Just as in the design of mammalian primary visual cortex, each of the primary visual lexicons is
responsible for monitoring a small local neighborhood of the eyeball image (these neighborhoods
are all regularly spaced, they overlap somewhat, and they completely cover the eyeball image). For
example, using the example numbers provided above, each primary visual lexicon (of which, for
illustration purposes, Figure 3.9 shows 36, but there might actually be say, 81) would monitor the U
components from say, 4900 gridpoints within and adjacent to its neighborhood of the eyeball
image. The vector formed by these selected U components constitutes the input vector to that
lexicon.
Now comes the tricky part! In order to train the primary visual lexicons, it is essential that, while
this training is underway, the images being gathered by the high-resolution video camera have only
ONE VISUAL OBJECT (an object of operational interest) in them; and nothing else.

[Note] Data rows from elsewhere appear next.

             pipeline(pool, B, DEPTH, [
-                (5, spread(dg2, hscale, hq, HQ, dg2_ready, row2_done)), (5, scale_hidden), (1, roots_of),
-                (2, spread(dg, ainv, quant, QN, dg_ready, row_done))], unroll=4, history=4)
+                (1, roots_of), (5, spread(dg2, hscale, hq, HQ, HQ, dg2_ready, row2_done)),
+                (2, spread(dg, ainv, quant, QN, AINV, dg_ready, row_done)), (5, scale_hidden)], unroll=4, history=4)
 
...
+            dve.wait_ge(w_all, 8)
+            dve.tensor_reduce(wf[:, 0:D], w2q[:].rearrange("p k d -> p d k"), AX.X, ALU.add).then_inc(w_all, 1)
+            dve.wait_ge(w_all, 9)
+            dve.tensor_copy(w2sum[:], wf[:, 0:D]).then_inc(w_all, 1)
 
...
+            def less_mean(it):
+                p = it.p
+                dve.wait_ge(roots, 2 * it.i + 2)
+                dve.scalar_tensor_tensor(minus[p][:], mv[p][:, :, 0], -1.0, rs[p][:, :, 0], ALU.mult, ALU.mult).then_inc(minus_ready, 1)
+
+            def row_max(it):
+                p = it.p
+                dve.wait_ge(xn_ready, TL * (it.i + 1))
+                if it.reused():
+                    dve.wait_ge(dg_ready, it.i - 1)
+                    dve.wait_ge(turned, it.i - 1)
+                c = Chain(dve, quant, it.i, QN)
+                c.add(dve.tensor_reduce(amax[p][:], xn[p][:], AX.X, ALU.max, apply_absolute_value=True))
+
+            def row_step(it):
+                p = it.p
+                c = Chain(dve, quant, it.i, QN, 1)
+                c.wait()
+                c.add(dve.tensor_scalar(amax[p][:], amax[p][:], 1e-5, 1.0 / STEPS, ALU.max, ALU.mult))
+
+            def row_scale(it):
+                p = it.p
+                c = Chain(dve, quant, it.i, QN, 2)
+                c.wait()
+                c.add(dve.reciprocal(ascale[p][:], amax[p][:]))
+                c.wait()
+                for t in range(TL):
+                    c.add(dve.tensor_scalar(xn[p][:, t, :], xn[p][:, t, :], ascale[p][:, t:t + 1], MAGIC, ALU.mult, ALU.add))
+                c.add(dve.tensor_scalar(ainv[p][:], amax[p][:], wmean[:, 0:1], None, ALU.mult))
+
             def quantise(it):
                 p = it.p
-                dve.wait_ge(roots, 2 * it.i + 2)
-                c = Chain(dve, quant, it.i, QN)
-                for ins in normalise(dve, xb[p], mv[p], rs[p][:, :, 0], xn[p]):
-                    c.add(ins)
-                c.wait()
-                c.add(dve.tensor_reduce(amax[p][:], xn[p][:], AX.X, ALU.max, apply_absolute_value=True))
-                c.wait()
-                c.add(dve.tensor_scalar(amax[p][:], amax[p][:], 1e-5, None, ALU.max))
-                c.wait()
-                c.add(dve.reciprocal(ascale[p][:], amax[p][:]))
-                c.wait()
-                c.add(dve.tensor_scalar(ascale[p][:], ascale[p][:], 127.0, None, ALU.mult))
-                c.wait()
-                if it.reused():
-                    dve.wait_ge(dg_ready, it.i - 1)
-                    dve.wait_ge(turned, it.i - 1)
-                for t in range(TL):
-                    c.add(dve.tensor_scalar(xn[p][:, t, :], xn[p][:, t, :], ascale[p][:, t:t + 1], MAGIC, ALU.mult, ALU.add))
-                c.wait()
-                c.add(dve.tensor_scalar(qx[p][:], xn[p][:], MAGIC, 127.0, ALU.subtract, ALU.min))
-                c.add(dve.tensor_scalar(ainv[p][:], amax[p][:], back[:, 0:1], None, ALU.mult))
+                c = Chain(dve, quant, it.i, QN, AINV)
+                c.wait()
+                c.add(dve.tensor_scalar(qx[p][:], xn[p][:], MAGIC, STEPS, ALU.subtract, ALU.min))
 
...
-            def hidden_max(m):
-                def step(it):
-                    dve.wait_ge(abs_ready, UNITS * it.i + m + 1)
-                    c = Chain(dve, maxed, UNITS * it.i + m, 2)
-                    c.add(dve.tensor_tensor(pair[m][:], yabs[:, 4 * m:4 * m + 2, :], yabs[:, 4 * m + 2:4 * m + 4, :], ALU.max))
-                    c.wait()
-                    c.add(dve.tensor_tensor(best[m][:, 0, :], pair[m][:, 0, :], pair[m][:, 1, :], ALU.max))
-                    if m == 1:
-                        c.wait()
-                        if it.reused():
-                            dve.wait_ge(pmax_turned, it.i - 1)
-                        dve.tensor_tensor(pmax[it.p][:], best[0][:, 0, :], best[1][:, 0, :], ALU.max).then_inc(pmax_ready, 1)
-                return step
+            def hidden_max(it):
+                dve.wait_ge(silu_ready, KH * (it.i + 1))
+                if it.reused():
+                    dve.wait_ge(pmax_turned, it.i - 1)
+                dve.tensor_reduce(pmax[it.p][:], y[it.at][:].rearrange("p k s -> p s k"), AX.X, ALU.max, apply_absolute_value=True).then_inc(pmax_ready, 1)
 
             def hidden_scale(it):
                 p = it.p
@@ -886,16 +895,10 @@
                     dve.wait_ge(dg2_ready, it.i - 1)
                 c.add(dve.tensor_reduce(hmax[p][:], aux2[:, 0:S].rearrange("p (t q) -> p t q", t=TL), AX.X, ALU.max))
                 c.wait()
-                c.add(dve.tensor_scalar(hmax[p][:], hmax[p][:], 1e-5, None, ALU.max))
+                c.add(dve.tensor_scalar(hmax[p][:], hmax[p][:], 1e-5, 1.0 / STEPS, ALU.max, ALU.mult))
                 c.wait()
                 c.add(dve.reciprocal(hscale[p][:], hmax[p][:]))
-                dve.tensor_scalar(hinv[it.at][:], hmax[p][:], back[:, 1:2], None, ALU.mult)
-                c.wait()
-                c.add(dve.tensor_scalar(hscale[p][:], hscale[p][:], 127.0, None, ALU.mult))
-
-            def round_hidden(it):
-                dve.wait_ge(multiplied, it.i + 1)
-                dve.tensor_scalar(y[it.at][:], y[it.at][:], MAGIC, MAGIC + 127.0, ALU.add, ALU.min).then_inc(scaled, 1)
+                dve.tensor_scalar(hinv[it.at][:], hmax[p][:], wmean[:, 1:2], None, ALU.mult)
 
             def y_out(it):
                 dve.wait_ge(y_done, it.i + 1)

Further, all
visual objects that will ever be of interest to the system must be presented in this manner during this
training phase. As mentioned in the Appendix, in humans, this requirement is met by physically
altering the characteristics of the baby’s eyes after it passes through this stage (during which its
vision is limited in range out to about arm length). Similarly in other mammals. For artificial visual
cognition, a way must be found to meet this critical requirement. For many applications, motion
segmentation, and rejecting eyeball images with more than one object fragment in them (as
determined by a human educator supervising visual knowledge acquisition), will work.
The symbols of each lexicon are built by collecting input vectors from a huge collection of
eyeball images (selected by the gaze controller from images gathered in the operational visual
environment), but where each eyeball image contains only one object (as described in the previous
paragraph). These input vectors for each lexicon are then used to build a VQ codebook for that
lexicon (Zador, 1963) which is sufficiently large so that, as training progresses, very few input
vectors are relatively far (more than the local intra-codebook vector distance) from a codebook
vector. Once this criterion is met, the codebook is frozen and one symbol is created for, and
uniquely associated with, each codebook vector. This is how the primary visual lexicon symbol sets
are developed. As discussed in the Appendix, it can also be useful (but it is not essential) to develop
‘‘complex feature detector’’ symbols and invoke the precedence principle, as in mammalian
primary visual cortex. However, this possibility will be largely ignored here.